COLLECTED DATA
▶

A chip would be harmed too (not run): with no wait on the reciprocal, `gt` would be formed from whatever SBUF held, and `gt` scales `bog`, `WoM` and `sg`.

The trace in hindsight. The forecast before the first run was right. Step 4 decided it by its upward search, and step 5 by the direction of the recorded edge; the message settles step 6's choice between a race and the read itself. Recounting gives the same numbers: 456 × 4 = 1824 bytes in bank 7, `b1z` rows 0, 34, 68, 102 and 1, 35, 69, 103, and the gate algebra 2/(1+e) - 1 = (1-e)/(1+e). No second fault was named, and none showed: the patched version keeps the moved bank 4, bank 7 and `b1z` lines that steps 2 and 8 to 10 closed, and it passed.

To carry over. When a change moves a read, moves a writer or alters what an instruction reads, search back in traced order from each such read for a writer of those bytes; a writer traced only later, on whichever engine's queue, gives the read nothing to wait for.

◀

YOUR OBJECTIVE
The listing is to be retyped in full, exactly as shown.

SOLUTION BELOW
A chip would be harmed too (not run): with no wait on the reciprocal, `gt` would be formed from whatever SBUF held, and `gt` scales `bog`, `WoM` and `sg`.

The trace in hindsight. The forecast before the first run was right. Step 4 decided it by its upward search, and step 5 by the direction of the recorded edge; the message settles step 6's choice between a race and the read itself. Recounting gives the same numbers: 456 × 4 = 1824 bytes in bank 7, `b1z` rows 0, 34, 68, 102 and 1, 35, 69, 103, and the gate algebra 2/(1+e) - 1 = (1-e)/(1+e). No second fault was named, and none showed: the patched version keeps the moved bank 4, bank 7 and `b1z` lines that steps 2 and 8 to 10 closed, and it passed.

To carry over. When a change moves a read, moves a writer or alters what an instruction reads, search back in traced order from each such read for a writer of those bytes; a writer traced only later, on whichever engine's queue, gives the read nothing to wait for.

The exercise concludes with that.